A nulidade da sentença prevista no artº668º, nº1b) do CPC só ocorre se a sentença for absolutamente omissa de fundamentação (Cf. neste sentido, entre muitos outros, o ac. Pleno do STA da 1ª Secção de 14.01.2010, rec. 46134).
Portanto, tal vício supõe que estamos perante uma decisão cuja fundamentação se não descortina, não relevando para o efeito uma fundamentação eventualmente menos esclarecedora.
Ora, o acórdão recorrido, a esse propósito, refere o seguinte:
«Quanto ao vício de violação de lei por não ter sido considerada a (…) a confissão espontânea, dir-se-á, com o Ministério Público, que não poderia aspirar à valoração pretendida pela Recorrente “pois, compulsados os autos, verifica-se que a confissão não foi oportuna nem operante e tão pouco contribuiu para o melhor apuramento da verdade material (…)”.
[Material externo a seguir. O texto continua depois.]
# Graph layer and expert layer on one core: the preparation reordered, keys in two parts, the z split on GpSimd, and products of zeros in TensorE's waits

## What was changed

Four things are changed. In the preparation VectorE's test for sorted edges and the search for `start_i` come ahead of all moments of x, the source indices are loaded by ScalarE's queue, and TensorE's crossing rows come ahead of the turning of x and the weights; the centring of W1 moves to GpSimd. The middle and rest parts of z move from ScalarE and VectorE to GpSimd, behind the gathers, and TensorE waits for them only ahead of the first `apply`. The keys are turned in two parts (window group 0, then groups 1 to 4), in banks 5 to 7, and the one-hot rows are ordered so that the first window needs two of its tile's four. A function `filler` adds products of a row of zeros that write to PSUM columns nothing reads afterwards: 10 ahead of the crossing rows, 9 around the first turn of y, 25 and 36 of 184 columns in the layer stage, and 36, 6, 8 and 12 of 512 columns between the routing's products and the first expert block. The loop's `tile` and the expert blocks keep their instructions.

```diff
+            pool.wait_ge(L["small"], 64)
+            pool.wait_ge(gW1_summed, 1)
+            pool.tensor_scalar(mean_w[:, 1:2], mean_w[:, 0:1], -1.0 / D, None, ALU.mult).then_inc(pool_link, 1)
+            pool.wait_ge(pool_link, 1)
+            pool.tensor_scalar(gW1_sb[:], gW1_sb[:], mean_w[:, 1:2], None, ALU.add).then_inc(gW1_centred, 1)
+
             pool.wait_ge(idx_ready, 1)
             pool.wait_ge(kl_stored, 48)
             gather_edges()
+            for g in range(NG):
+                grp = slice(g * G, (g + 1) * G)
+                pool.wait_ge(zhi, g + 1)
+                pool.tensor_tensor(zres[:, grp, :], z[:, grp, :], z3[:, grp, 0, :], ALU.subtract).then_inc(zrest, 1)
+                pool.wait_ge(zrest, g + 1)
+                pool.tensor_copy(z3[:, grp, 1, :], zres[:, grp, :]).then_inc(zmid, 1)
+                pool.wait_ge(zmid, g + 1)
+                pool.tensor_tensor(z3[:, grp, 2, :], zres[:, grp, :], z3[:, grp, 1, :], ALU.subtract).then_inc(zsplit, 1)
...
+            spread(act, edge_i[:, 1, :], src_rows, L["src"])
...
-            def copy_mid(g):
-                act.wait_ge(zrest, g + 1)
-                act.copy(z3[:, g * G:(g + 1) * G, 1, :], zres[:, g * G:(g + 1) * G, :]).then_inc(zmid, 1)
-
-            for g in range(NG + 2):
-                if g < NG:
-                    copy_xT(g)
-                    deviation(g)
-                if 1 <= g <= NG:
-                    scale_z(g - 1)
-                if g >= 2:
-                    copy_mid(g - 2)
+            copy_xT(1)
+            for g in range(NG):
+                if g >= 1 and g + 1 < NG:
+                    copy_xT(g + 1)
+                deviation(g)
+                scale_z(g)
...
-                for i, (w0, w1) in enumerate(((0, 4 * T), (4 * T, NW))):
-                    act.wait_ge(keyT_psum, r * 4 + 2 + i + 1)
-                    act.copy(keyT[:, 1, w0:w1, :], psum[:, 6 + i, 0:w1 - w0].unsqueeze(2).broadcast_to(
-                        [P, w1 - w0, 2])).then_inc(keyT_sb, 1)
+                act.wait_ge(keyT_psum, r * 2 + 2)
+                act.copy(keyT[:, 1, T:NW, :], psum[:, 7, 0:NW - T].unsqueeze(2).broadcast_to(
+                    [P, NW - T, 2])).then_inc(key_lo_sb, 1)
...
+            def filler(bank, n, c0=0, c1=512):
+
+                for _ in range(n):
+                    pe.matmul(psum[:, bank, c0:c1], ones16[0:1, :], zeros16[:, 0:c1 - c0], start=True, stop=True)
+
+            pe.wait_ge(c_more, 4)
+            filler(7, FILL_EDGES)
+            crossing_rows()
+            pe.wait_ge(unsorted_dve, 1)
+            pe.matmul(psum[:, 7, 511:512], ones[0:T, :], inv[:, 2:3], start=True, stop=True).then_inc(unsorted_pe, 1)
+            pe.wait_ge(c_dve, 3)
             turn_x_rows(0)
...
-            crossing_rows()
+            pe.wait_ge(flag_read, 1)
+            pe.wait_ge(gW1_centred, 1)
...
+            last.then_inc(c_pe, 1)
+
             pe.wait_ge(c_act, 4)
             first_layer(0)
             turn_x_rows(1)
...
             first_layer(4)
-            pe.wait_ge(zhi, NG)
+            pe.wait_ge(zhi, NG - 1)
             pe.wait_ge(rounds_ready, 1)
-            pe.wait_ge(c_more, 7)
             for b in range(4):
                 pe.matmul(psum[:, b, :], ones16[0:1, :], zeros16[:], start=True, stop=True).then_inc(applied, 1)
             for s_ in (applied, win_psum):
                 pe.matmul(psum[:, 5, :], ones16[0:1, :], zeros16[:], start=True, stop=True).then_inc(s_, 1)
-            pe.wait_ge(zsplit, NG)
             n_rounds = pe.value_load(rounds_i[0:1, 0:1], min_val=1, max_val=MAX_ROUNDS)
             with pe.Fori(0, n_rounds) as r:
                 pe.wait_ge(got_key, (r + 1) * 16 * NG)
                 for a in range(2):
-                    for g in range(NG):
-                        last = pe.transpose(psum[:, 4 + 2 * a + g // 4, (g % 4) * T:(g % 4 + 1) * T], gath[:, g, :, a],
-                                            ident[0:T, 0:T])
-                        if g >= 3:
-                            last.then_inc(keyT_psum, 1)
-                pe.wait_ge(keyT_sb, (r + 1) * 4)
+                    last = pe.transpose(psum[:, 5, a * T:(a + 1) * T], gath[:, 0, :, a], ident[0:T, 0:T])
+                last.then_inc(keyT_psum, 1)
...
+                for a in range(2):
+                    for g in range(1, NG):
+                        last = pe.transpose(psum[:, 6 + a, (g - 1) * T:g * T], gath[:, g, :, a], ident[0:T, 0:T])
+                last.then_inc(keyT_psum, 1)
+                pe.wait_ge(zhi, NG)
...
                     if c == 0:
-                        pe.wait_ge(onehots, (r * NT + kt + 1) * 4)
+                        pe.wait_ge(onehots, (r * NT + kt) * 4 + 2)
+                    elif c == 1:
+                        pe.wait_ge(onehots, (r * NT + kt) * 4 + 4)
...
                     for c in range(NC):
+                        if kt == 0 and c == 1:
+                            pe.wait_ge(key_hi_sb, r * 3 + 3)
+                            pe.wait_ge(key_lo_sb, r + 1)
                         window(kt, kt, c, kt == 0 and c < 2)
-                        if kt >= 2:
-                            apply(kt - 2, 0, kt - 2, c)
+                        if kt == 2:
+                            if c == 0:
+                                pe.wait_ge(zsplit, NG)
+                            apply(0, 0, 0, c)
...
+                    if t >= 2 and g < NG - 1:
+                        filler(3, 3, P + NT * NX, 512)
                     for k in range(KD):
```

É certo que a fundamentação é sucinta, mas é clara e congruente com a conclusão a que chegou o tribunal a quo quanto à desconsideração dessa circunstância atenuante especial, não se verificando, pois, a pretendida carência absoluta de fundamentação.
Improcede, em consequência, a nulidade arguida.
- 2.Quanto à invocada violação do artº 28º do ED:
- 2.1.Pretende a recorrente que o acórdão recorrido violou o artº28º do ED, ao abster-se de se pronunciar sobre a justiça da sanção aplicada à recorrente, mantendo a pena de inactividade graduada em um ano pelo acto impugnado, com fundamento em que se trata de matéria da discricionariedade técnica da administração e, como tal, insindicável.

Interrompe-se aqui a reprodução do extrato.